Stored data entries:
........

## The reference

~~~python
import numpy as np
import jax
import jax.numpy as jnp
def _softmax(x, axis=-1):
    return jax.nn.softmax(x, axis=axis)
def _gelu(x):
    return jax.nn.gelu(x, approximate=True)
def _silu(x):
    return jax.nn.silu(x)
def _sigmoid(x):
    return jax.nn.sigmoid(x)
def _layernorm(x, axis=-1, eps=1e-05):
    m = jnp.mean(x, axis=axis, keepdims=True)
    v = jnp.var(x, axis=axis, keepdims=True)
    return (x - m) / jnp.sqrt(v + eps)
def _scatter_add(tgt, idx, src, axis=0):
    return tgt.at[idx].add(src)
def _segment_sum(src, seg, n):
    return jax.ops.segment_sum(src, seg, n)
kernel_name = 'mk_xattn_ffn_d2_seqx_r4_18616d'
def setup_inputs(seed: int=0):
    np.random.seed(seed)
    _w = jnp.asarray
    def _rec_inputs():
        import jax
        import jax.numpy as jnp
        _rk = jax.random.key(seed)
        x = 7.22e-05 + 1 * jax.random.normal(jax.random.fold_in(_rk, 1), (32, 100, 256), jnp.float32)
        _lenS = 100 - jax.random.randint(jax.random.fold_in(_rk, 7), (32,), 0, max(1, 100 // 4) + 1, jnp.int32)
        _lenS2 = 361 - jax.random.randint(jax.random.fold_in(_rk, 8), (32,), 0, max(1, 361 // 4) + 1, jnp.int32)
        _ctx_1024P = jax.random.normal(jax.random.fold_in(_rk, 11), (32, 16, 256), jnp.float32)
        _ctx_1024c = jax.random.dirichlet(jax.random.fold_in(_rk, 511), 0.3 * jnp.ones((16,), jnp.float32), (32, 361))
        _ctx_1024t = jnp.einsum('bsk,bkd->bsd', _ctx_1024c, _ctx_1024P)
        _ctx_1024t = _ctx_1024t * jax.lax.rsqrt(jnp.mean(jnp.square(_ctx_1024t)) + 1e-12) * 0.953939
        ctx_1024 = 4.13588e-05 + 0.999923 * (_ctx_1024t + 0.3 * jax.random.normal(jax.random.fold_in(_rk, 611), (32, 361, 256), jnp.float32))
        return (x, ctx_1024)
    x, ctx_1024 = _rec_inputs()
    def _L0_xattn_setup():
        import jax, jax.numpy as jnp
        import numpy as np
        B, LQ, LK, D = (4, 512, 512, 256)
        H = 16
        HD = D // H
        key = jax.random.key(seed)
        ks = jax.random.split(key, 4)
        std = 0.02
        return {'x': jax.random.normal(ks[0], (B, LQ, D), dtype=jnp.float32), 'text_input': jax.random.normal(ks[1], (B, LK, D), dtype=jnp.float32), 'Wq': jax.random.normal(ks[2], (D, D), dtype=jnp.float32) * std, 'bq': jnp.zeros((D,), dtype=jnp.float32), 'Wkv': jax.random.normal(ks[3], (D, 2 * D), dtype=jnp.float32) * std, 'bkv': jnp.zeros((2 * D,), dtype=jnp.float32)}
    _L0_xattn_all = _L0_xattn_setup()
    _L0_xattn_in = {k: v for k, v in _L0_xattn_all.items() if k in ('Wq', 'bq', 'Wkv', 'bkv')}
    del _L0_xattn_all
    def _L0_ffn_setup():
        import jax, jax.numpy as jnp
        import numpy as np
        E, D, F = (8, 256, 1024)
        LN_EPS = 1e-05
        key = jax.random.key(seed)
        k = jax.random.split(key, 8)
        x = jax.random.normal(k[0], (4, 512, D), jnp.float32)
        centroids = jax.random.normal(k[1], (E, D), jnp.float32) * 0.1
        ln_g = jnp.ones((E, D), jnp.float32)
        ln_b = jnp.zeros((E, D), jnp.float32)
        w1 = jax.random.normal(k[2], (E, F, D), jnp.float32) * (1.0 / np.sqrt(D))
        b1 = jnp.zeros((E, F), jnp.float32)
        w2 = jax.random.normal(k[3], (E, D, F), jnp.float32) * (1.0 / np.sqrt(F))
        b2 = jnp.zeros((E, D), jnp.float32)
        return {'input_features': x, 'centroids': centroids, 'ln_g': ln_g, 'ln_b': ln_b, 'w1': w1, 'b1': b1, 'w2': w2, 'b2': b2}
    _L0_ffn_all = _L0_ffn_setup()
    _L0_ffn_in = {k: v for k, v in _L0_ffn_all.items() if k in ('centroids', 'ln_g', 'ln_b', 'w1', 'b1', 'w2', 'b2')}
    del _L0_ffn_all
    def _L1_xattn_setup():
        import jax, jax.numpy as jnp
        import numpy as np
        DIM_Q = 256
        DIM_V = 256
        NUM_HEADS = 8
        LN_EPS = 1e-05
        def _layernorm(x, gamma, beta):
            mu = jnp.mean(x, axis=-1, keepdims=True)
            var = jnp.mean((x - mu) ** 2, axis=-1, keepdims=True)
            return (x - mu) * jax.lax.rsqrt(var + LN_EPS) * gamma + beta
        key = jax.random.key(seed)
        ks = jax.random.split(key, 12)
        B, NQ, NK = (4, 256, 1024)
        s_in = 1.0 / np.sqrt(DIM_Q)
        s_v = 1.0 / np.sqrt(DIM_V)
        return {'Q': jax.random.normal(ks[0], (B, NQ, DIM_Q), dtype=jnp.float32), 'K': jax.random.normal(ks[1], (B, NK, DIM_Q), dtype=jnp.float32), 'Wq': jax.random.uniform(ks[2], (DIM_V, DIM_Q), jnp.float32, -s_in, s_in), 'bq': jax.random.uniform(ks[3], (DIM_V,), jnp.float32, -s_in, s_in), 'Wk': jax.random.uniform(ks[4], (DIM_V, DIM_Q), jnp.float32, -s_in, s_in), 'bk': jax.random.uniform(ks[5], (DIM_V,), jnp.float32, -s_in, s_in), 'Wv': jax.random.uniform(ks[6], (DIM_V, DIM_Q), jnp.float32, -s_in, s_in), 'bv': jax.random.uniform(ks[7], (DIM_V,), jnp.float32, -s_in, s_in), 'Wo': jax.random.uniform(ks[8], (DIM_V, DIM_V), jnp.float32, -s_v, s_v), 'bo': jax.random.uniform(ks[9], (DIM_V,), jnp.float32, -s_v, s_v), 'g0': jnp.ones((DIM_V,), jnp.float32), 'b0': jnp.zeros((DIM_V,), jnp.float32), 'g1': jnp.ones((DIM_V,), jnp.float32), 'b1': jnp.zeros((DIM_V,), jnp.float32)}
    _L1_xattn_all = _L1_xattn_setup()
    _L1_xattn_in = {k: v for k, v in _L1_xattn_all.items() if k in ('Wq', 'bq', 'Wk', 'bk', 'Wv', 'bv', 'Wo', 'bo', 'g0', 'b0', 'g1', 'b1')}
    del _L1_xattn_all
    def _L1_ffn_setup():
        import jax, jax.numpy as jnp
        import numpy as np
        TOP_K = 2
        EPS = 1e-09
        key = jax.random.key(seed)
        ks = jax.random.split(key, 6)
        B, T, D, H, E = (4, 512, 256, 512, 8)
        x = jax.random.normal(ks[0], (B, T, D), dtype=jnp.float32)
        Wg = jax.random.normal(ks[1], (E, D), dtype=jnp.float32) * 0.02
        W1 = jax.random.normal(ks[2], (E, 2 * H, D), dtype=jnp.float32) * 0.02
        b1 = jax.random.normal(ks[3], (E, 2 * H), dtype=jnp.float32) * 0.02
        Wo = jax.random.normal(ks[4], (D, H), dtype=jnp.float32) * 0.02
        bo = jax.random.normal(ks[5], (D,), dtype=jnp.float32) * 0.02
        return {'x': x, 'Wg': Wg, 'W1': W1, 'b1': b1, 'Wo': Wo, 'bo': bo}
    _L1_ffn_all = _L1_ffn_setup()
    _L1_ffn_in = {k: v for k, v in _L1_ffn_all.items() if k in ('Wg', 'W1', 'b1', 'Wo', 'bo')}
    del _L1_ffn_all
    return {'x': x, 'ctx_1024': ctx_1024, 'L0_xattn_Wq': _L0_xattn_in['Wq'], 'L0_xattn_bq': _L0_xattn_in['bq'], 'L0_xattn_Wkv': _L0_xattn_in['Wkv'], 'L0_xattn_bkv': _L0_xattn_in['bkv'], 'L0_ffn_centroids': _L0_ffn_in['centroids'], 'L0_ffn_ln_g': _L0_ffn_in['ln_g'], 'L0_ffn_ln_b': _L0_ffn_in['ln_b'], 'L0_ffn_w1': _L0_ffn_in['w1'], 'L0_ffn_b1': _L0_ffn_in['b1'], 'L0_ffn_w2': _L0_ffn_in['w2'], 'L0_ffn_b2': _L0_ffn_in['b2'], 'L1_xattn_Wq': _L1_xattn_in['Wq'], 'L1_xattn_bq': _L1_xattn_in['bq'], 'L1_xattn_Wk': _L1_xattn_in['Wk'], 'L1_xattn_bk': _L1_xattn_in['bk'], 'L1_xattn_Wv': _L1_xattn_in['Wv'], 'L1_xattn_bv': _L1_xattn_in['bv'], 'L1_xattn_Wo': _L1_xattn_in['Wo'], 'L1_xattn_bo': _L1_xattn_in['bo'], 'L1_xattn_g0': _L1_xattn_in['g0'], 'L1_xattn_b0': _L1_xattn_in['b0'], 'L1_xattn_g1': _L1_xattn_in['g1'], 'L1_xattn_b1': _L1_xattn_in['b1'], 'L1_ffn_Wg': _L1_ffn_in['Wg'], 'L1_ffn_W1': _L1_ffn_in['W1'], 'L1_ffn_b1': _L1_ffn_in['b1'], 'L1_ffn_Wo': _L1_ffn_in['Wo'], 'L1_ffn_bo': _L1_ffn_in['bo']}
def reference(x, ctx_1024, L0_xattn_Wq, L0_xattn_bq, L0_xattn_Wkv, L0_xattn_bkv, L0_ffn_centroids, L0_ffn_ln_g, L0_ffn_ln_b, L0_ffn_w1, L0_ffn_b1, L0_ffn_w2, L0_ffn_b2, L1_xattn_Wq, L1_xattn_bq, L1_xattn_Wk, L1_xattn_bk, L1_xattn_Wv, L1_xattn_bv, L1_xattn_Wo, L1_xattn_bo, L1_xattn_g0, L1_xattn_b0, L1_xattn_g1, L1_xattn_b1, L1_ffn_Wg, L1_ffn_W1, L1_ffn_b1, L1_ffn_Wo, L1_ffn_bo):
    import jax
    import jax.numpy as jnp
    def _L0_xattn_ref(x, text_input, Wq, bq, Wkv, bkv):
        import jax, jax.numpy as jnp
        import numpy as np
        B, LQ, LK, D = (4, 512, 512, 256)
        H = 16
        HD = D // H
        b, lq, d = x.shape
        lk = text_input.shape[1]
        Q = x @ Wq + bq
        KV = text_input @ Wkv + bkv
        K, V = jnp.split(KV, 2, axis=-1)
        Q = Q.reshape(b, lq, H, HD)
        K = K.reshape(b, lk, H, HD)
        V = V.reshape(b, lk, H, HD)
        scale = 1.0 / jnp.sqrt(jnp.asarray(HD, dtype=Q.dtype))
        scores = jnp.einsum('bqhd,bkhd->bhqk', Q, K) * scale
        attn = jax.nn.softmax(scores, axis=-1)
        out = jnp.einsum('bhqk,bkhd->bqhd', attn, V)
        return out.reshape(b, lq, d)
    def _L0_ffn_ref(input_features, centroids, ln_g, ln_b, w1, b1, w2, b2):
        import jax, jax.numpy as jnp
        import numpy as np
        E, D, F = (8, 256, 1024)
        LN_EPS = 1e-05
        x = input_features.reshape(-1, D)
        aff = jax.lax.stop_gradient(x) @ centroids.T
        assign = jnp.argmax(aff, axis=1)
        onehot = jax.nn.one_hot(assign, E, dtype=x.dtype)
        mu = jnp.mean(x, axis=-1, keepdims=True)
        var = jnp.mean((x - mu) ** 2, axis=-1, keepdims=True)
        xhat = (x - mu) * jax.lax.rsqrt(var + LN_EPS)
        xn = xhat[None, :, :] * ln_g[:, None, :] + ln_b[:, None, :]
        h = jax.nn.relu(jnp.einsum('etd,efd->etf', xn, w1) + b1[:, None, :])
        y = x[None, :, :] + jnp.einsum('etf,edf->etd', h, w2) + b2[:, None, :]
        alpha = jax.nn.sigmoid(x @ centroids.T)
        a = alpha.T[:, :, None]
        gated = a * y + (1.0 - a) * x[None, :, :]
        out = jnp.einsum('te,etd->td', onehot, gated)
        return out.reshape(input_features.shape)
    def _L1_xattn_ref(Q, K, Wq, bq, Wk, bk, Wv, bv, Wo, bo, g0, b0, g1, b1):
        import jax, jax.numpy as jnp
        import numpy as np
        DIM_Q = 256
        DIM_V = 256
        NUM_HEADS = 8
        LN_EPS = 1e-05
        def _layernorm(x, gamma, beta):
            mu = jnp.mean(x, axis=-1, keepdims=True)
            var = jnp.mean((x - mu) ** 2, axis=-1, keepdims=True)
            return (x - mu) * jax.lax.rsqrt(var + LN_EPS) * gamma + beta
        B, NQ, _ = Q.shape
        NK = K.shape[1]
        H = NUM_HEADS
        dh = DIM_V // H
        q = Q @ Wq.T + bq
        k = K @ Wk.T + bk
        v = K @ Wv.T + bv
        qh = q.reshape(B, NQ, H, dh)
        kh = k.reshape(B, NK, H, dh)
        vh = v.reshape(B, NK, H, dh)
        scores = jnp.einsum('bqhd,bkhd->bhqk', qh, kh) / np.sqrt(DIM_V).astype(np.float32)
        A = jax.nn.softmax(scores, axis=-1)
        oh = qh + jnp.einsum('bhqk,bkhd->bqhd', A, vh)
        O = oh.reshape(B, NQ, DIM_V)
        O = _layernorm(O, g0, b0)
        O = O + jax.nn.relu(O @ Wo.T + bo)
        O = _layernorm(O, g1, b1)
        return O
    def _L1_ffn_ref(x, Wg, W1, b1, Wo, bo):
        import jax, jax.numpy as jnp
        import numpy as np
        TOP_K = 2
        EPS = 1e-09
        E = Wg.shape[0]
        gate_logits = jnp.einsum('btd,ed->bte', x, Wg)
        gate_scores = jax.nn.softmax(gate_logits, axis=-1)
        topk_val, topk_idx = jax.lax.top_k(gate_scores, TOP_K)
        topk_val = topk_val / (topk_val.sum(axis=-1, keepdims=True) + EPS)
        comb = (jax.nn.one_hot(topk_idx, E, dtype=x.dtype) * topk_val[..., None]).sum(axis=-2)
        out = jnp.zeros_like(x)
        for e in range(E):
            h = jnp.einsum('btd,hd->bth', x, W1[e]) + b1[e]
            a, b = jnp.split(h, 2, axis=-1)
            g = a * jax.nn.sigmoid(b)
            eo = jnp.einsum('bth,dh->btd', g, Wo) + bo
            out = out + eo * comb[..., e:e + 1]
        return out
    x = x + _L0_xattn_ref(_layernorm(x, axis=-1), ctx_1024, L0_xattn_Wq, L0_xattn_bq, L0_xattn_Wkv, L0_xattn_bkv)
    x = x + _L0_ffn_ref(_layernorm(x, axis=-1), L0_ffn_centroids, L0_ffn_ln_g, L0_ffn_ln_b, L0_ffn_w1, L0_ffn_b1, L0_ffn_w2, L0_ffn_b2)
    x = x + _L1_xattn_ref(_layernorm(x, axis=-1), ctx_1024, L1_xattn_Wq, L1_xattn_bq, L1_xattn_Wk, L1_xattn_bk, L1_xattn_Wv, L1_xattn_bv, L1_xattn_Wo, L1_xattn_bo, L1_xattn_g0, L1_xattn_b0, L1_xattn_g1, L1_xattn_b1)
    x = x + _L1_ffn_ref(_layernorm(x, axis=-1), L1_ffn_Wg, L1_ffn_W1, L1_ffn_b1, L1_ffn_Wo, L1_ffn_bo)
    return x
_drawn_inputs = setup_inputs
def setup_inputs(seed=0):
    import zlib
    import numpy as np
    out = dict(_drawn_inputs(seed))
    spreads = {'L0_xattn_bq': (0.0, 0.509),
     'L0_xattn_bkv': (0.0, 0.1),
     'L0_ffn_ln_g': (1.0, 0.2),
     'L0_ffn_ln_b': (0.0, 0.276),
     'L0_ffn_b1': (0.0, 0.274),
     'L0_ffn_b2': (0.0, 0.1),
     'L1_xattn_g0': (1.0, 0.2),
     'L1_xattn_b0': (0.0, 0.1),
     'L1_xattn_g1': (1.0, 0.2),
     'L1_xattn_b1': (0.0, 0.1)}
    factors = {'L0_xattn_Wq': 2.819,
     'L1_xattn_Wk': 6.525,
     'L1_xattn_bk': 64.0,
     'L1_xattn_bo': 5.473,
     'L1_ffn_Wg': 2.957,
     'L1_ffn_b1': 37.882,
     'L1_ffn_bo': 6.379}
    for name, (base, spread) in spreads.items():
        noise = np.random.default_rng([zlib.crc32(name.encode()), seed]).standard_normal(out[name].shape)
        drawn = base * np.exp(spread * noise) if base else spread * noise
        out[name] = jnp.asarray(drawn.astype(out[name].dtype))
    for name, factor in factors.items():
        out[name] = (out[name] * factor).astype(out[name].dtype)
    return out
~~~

........

**What you should do**
Go through the entries above and copy every line containing "bhqk".

**Result of this task**
        scores = jnp.einsum('bqhd,bkhd->bhqk', Q, K) * scale
        out = jnp.einsum('bhqk,bkhd->bqhd', attn, V)
        scores = jnp.einsum('bqhd,bkhd->bhqk', qh, kh) / np.sqrt(DIM_V).astype(np.float32)
        oh = qh + jnp.einsum('bhqk,bkhd->bqhd', A, vh)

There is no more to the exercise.